El caso de Lozoya no parece tener una solución, ni pronta ni en beneficio de la sociedad. Para especialistas en análisis político este caso se sumará a la larga lista de ex gobernadores y ex funcionarios que siendo señalados y enjuiciados, terminan saliendo libres “por falta de pruebas” o por tecnicismos legales; el sistema de justicia pareciera no tener todos los instrumentos jurídicos a la mano para hacer cumplir la ley y mandar a la cárcel a quienes la han infringido. A la luz de los hechos recientes, es evidente que se requieren cambios profundos en la administración de justicia, porque hasta ahora cada vez que logran enjuiciar a algún acusado de corrupción, se pierde el caso por no llevar bien la investigación, o porque se topan con autoridades igualmente cultivadas en la corrupción.

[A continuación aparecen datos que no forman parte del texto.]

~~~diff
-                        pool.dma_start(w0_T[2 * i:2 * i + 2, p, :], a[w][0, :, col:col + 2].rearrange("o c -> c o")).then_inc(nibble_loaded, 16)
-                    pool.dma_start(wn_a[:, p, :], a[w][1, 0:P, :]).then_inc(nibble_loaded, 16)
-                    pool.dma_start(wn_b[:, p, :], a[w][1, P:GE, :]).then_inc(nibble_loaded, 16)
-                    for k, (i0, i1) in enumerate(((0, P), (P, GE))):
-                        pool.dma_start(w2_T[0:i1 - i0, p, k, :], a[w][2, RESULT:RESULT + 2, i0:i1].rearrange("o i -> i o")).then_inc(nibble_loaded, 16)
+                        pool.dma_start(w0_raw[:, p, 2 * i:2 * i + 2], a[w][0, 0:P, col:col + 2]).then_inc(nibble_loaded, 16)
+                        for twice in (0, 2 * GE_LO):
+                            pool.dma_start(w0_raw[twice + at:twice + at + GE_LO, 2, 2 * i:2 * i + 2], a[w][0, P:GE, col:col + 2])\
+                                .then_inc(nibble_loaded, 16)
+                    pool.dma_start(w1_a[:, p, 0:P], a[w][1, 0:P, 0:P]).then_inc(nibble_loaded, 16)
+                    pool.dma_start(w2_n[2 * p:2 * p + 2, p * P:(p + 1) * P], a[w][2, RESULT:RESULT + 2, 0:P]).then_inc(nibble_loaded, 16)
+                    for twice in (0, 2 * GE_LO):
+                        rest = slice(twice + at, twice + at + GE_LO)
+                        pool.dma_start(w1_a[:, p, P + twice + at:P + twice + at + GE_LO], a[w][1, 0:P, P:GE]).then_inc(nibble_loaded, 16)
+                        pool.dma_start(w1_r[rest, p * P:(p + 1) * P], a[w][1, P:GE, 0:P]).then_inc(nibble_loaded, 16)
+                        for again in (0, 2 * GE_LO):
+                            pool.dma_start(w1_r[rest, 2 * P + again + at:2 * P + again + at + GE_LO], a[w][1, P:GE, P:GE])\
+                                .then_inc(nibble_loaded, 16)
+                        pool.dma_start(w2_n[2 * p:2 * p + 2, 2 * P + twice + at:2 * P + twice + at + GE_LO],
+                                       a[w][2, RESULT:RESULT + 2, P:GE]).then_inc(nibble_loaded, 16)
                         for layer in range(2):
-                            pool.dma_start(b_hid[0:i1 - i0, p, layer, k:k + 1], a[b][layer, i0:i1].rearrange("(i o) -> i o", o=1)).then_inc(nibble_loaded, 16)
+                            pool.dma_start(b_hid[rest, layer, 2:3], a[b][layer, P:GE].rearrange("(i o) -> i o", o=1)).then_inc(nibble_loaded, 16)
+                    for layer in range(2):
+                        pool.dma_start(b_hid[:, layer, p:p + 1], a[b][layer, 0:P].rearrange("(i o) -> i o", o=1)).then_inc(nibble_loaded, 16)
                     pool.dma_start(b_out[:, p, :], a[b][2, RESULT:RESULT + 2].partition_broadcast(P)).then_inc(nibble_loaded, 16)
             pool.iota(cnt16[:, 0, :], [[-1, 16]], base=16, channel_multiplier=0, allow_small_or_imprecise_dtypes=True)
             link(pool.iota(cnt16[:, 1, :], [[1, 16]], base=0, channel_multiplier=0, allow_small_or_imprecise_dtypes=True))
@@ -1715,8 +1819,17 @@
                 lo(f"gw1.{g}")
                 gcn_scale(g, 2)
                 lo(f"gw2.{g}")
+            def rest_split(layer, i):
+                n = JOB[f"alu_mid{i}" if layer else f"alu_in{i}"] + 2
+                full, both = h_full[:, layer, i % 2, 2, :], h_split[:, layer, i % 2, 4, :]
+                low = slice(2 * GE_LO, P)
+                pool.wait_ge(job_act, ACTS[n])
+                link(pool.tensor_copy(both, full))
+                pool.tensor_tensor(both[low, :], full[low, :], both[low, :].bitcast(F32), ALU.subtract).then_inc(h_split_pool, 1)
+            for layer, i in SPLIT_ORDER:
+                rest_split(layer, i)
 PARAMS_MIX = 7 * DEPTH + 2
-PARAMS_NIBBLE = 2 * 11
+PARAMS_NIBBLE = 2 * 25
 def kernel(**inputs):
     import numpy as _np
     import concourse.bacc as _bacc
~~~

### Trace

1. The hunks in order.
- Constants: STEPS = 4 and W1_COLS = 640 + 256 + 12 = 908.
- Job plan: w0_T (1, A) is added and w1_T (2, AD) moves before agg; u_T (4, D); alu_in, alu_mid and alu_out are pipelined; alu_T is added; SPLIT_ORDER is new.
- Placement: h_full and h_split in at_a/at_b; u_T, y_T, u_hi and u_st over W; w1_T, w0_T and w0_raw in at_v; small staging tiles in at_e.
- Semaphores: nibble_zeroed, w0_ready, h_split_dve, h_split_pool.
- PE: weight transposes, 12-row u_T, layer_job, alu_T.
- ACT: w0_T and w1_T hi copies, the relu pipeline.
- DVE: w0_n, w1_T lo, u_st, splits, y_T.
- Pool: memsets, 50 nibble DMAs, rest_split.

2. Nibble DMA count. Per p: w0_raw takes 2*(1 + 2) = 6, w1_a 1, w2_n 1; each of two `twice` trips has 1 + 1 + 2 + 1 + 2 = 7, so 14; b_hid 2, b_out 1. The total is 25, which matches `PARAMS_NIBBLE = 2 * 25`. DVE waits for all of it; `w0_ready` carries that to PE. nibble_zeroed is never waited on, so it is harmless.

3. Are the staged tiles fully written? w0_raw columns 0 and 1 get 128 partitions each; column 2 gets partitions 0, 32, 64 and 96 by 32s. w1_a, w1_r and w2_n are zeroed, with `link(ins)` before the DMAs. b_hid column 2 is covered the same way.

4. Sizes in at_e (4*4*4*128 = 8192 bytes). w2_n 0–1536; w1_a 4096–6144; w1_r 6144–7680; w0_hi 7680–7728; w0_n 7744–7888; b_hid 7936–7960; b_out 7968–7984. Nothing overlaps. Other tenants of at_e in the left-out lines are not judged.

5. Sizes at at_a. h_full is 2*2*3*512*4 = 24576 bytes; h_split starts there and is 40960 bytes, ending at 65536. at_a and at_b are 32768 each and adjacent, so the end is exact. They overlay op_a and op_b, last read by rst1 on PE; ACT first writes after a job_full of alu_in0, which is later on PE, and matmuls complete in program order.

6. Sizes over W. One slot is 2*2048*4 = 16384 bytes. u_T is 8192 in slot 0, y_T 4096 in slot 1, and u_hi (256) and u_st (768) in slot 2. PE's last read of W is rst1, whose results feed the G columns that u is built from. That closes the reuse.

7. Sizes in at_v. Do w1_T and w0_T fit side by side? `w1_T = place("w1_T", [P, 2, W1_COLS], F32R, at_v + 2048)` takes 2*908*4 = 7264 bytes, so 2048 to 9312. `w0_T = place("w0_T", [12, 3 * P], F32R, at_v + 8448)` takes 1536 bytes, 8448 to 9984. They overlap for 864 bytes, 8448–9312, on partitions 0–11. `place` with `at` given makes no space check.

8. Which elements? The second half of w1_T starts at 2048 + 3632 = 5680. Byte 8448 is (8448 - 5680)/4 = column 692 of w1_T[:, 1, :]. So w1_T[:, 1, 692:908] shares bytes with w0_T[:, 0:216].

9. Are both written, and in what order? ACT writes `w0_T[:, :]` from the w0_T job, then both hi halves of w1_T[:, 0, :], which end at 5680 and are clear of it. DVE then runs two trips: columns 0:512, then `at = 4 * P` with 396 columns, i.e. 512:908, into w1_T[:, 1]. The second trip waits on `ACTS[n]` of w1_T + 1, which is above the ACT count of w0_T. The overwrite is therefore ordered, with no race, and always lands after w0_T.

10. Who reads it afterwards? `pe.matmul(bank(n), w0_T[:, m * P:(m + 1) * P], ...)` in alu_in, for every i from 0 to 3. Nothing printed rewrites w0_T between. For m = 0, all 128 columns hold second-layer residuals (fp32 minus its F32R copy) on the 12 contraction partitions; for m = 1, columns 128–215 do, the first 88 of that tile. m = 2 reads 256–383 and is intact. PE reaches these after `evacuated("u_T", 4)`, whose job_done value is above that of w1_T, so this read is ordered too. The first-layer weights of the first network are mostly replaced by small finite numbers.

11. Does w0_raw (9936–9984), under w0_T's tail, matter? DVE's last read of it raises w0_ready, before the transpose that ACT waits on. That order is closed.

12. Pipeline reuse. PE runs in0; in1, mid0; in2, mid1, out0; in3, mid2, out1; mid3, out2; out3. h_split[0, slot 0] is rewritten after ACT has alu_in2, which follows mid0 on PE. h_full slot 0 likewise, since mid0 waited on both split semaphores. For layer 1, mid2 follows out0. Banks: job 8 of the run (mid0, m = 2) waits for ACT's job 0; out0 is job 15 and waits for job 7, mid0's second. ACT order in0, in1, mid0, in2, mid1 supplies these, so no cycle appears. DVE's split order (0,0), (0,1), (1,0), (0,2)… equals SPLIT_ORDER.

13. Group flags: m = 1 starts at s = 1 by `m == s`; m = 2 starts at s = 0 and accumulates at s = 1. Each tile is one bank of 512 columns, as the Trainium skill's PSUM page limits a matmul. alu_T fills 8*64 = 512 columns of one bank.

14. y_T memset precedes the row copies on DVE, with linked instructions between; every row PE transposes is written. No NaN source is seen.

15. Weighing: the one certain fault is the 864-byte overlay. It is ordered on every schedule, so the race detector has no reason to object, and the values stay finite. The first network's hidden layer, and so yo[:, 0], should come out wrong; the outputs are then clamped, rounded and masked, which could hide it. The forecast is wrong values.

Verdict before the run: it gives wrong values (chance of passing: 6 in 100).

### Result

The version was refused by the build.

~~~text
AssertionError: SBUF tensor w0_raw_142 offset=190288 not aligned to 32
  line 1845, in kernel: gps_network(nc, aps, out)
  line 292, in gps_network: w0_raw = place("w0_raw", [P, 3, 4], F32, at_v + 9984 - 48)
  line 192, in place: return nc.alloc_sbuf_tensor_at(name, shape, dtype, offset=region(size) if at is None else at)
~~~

Los Duarte, Borge, Moreira, Medina, en total 8 ex gobernadores de los últimos años han sido acusados de malos manejos de los recursos públicos, de enriquecimiento ilícito, de delincuencia organizada incluso. Las sumas que se manejan son superiores a los 180 mil millones de pesos, cifra superior a los recortes que sufrió el presupuesto en todo el 2017. Los recursos desviados afectan seriamente las posibilidades de instrumentar debidamente las políticas públicas de consolidación de la economía nacional.

Lo más lamentable es que el clima de corrupción e impunidad invade todos los espacios en los que se manejan recursos públicos, la inversión en infraestructura para estimular la productividad y atraer capitales es quizá el área más sensible debido al terrible asunto del socavón en el paso exprés de Cuernavaca; pero también se habla de temas de petróleo, seguridad, en el sector salud, en la educación, en las obras sociales.

En mi opinión, el papel de denuncia que viene jugando la ciudadanía ha sido esencial para que los responsables de los actos de corrupción sean señalados y, en algunos casos, estén enfrentando juicios que esperamos sean favorables para la sociedad en su conjunto. La cercanía de la próxima coyuntura electoral para elegir Presidente de la República puede ser un buen momento para traducir la participación ciudadana en espacios de decisión y vigilancia del comportamiento de los gobernantes.